Kwallis2 insignificant - need for comparisons between the groups? I have a question concerning the Kruskal-Wallis test. I compared 4 groups with the kwallis2 test (in stata) and got insignificant results (the multiple comparisons are aborted). When I look at the medians of the variable in two of the groups, one is double of the other. So I did a kwallis test for these two groups and saw it was significant. How do I deal with this? Is there a reason why the multiple comparisons are insignificant that I would still find significant results when comparing two of the groups?
 A: The normal way of proceeding is to check for differences with an omnibus test, and then if if the null is rejected to use post-hoc testing to identify the important differences (multiple comparisons).
If the null is not rejected by the omnibus test one normally stops at that point.
If you're going to go to multiple comparisons no matter what, what was the point of doing the Kruskal-Wallis in the first place? Just say "I'm going to test all possible pairwise differences".

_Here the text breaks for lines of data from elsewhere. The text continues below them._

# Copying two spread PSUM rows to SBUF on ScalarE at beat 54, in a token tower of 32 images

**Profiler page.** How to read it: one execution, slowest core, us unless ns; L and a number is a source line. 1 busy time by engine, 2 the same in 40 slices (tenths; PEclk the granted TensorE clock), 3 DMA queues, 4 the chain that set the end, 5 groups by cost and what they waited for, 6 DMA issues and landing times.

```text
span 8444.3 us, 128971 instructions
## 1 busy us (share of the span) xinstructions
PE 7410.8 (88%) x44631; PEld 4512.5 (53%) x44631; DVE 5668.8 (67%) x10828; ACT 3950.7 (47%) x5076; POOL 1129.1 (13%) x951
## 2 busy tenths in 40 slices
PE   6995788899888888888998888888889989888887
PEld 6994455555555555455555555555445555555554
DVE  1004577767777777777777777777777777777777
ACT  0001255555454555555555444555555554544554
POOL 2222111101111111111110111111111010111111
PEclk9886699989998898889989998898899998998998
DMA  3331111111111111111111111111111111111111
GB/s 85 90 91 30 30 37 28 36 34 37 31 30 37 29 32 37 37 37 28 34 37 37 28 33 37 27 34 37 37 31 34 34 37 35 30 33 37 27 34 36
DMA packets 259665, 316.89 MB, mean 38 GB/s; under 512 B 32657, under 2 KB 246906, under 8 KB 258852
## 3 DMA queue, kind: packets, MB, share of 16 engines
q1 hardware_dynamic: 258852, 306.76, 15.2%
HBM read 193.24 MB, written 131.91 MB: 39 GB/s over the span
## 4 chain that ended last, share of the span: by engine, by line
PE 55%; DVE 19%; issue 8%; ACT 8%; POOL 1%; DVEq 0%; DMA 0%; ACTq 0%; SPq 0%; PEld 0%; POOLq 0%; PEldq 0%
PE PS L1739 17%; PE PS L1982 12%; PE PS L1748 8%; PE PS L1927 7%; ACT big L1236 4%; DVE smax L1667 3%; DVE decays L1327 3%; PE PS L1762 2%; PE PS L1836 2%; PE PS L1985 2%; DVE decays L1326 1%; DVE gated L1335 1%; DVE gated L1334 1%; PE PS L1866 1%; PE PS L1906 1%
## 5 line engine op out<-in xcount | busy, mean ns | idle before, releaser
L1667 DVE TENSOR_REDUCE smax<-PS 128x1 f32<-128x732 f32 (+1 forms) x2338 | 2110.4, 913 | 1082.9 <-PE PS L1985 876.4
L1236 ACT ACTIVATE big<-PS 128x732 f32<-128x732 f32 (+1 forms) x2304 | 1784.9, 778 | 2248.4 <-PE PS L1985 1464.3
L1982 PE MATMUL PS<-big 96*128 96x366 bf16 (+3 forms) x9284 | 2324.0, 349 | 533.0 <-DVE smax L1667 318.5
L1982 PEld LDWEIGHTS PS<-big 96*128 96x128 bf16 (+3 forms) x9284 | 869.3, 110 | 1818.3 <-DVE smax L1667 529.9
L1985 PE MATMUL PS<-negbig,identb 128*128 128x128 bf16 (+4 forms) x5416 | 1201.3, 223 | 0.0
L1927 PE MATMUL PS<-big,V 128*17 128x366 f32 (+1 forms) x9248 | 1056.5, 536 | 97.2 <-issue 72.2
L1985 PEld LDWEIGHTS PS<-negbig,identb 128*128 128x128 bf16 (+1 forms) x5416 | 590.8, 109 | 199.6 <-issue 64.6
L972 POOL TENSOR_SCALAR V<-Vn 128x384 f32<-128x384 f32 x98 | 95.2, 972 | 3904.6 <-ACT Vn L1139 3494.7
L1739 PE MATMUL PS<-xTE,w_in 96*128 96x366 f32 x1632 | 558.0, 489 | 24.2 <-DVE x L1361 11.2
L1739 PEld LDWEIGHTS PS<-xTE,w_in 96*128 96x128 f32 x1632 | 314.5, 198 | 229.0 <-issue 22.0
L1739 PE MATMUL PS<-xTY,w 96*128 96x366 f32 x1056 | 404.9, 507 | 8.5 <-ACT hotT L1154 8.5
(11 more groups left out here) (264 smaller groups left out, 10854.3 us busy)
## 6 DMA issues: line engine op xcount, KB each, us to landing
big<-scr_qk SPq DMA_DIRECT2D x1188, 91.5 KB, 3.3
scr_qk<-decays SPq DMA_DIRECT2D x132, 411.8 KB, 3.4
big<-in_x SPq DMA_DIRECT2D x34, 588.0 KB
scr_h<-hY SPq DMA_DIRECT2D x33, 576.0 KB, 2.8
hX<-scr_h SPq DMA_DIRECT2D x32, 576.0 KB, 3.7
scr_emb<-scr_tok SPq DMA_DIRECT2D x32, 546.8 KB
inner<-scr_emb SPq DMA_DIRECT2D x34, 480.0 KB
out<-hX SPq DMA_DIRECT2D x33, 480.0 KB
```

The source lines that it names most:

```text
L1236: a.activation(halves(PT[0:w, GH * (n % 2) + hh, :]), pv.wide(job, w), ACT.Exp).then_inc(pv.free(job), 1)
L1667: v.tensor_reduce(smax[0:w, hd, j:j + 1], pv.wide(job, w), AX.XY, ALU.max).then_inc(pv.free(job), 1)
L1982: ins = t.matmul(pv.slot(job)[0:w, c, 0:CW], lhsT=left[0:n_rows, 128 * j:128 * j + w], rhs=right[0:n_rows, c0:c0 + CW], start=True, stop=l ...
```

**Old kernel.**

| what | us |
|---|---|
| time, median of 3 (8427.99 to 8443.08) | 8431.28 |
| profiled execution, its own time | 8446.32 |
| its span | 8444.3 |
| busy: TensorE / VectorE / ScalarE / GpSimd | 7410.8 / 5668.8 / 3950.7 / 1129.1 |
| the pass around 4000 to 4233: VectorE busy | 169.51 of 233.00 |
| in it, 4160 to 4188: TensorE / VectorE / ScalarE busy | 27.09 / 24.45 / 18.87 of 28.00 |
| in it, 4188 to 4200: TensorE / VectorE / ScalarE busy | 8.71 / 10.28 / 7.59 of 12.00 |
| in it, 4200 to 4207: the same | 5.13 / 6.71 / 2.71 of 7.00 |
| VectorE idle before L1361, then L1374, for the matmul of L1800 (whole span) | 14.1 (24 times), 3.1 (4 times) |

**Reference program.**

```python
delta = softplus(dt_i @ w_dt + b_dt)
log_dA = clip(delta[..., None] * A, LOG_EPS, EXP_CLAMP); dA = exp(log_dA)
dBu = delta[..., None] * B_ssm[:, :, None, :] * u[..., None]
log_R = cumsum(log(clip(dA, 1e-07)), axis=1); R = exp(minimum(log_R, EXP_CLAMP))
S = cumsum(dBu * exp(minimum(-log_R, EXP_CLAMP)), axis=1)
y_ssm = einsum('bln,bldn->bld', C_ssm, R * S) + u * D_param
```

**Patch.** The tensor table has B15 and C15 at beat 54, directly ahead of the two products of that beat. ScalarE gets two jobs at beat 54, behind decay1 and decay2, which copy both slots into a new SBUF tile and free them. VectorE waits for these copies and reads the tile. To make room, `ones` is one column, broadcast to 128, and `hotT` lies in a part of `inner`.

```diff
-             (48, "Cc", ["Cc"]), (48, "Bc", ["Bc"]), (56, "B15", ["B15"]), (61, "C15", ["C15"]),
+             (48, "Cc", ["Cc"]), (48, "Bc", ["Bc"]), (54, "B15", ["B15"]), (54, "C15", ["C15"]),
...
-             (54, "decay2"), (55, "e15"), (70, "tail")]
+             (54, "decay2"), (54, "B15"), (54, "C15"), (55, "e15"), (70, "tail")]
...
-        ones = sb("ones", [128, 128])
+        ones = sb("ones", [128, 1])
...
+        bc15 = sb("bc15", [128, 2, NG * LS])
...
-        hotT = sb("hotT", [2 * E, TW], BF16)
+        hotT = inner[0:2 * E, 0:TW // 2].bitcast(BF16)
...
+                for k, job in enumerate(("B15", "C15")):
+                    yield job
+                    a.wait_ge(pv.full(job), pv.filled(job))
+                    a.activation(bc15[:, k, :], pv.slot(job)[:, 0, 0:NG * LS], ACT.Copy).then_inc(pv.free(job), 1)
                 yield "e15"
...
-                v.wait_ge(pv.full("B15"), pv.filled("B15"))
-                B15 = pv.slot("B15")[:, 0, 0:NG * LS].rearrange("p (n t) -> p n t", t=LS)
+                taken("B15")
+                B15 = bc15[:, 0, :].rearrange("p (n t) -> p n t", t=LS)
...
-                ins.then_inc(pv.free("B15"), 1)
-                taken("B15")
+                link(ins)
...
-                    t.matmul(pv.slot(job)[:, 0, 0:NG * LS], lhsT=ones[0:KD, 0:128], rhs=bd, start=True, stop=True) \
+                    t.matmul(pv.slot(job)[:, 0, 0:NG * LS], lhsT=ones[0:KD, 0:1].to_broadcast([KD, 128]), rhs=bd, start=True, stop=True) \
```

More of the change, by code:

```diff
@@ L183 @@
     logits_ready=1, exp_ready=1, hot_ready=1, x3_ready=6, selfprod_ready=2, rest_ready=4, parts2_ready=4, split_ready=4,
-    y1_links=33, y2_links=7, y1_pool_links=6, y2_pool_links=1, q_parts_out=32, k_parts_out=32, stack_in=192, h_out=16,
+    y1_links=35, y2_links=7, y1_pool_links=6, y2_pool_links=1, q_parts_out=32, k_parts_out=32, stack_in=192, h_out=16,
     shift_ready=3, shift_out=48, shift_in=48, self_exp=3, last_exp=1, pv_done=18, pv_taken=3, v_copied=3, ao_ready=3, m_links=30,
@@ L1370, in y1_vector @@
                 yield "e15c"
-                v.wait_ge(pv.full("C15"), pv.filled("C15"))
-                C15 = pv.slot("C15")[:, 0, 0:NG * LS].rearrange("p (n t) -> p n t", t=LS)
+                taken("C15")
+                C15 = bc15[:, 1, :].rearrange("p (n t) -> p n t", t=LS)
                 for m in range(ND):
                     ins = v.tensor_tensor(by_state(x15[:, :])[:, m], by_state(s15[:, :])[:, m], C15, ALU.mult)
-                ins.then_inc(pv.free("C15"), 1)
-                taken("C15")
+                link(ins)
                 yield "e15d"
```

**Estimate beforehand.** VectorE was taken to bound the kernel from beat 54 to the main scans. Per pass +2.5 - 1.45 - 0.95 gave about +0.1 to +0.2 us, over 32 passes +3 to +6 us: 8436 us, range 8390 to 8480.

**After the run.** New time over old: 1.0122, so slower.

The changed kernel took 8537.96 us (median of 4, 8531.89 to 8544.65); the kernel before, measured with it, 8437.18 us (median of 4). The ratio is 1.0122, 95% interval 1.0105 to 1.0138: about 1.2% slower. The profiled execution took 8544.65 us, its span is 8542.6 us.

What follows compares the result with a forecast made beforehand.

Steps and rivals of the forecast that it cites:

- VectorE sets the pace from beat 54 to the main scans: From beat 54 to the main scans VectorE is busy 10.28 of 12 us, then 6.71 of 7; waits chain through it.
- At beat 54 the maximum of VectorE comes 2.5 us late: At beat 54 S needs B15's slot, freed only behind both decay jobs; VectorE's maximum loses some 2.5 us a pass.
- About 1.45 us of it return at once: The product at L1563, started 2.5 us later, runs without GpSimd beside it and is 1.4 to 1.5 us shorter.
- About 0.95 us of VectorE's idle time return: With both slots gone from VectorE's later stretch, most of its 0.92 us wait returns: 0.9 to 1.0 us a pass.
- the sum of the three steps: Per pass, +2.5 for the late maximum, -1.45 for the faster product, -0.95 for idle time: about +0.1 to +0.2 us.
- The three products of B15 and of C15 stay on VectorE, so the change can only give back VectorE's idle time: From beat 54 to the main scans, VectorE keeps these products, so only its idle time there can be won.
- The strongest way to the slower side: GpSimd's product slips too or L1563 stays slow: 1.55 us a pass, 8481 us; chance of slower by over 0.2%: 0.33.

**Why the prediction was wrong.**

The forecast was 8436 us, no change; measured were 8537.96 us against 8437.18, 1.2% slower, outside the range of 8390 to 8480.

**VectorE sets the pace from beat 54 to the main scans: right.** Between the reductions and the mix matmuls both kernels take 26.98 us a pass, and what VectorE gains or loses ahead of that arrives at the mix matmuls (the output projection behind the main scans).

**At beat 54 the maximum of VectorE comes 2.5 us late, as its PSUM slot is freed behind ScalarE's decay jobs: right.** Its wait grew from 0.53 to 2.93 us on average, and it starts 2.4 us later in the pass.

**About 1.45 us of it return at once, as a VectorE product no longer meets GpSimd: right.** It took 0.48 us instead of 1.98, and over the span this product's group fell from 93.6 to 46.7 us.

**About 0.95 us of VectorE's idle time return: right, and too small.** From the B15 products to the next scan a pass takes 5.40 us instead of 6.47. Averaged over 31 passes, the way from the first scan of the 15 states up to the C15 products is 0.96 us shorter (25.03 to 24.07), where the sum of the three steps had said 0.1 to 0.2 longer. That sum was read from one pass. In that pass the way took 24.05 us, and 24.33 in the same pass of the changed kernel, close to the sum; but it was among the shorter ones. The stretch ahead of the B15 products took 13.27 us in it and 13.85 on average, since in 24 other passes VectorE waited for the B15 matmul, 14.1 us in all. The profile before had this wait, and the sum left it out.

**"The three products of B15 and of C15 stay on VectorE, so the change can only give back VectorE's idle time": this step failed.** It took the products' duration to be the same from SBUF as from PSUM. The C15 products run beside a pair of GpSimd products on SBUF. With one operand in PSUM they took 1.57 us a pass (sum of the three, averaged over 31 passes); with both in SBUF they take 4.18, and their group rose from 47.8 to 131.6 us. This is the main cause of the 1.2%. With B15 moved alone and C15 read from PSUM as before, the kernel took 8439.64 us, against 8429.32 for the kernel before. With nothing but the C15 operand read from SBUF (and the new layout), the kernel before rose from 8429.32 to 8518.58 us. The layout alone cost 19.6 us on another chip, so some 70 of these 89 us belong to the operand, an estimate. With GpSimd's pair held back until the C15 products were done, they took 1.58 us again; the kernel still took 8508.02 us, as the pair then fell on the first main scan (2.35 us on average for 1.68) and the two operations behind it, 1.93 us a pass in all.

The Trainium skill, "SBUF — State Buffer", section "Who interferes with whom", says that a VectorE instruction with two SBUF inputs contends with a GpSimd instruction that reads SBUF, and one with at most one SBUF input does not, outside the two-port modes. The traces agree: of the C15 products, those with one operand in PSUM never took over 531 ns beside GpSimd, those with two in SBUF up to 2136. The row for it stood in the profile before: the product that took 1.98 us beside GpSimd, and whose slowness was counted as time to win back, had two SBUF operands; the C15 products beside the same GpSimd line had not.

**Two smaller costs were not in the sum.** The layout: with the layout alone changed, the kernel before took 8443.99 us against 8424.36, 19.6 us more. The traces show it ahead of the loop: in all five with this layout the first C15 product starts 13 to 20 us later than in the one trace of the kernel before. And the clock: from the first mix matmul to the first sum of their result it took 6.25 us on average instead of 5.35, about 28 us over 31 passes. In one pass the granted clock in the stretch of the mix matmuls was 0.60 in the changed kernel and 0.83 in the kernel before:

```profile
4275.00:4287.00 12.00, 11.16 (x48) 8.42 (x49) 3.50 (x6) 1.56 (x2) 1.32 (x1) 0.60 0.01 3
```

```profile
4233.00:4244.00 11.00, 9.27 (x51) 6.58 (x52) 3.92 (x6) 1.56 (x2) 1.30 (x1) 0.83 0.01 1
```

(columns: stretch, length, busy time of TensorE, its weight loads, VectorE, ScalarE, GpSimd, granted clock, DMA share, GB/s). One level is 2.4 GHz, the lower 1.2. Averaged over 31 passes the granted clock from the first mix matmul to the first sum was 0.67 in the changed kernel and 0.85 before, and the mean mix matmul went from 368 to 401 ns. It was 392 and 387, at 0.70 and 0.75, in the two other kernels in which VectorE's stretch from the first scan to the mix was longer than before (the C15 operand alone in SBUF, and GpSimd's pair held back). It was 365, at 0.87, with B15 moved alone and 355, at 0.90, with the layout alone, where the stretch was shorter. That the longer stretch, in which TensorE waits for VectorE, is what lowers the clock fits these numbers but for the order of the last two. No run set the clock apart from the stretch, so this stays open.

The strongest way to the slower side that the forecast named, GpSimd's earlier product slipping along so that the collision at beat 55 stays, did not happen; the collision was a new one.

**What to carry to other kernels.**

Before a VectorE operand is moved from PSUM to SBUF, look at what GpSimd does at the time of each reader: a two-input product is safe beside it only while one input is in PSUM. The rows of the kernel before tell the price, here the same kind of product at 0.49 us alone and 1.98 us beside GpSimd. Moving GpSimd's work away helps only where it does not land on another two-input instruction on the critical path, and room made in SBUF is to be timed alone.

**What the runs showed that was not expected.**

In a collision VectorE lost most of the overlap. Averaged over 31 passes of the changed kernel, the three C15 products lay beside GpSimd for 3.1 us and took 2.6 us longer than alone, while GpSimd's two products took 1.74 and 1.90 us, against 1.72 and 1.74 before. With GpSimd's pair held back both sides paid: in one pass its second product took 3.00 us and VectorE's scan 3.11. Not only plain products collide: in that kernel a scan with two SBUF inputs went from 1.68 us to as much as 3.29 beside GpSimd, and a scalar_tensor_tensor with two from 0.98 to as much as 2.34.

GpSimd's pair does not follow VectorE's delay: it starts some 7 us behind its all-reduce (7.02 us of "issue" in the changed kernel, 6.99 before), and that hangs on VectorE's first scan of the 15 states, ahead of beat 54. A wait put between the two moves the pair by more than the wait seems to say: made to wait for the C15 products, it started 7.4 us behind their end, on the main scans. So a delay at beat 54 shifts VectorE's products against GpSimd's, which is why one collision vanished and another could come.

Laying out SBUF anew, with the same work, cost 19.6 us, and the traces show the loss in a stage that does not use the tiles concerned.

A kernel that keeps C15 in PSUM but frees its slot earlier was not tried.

You don't say what significance level the subsequent test was conducted at. It sounds like it was at the same level as the original test, but based on choosing which pair to test from looking at the data. Your nominal type I error rate is thereby rendered nonsensical (your results don't mean what you suggest they do, as your actual overall type I error rate is approximately that of doing all possible pairwise comparisons).
You decide your sequence of actions and consider the subsequent properties before you have data. If you're working out what to test based on what you see in the data, your tests don't have the claimed properties.
This is, in effect, significance hunting. It would be (or should be) treated as such by any decent referee.

Is there a reason why the multiple comparisons are insignificant that I would still find significant results when comparing two of the groups?

You'd need to say which multiple comparisons procedure compared to a test done at what significance level, but if the KW test was at the overall significance level one obvious explanation would be that multiple comparisons would be done at a lower significance level.
But you say the multiple comparisons were 'abandoned'. If they weren't done, you won't know if any would have been significant if carried out. It's possible that a KW could fail to reject even though one of the multiple comparisons would reject (even at a lower significance level).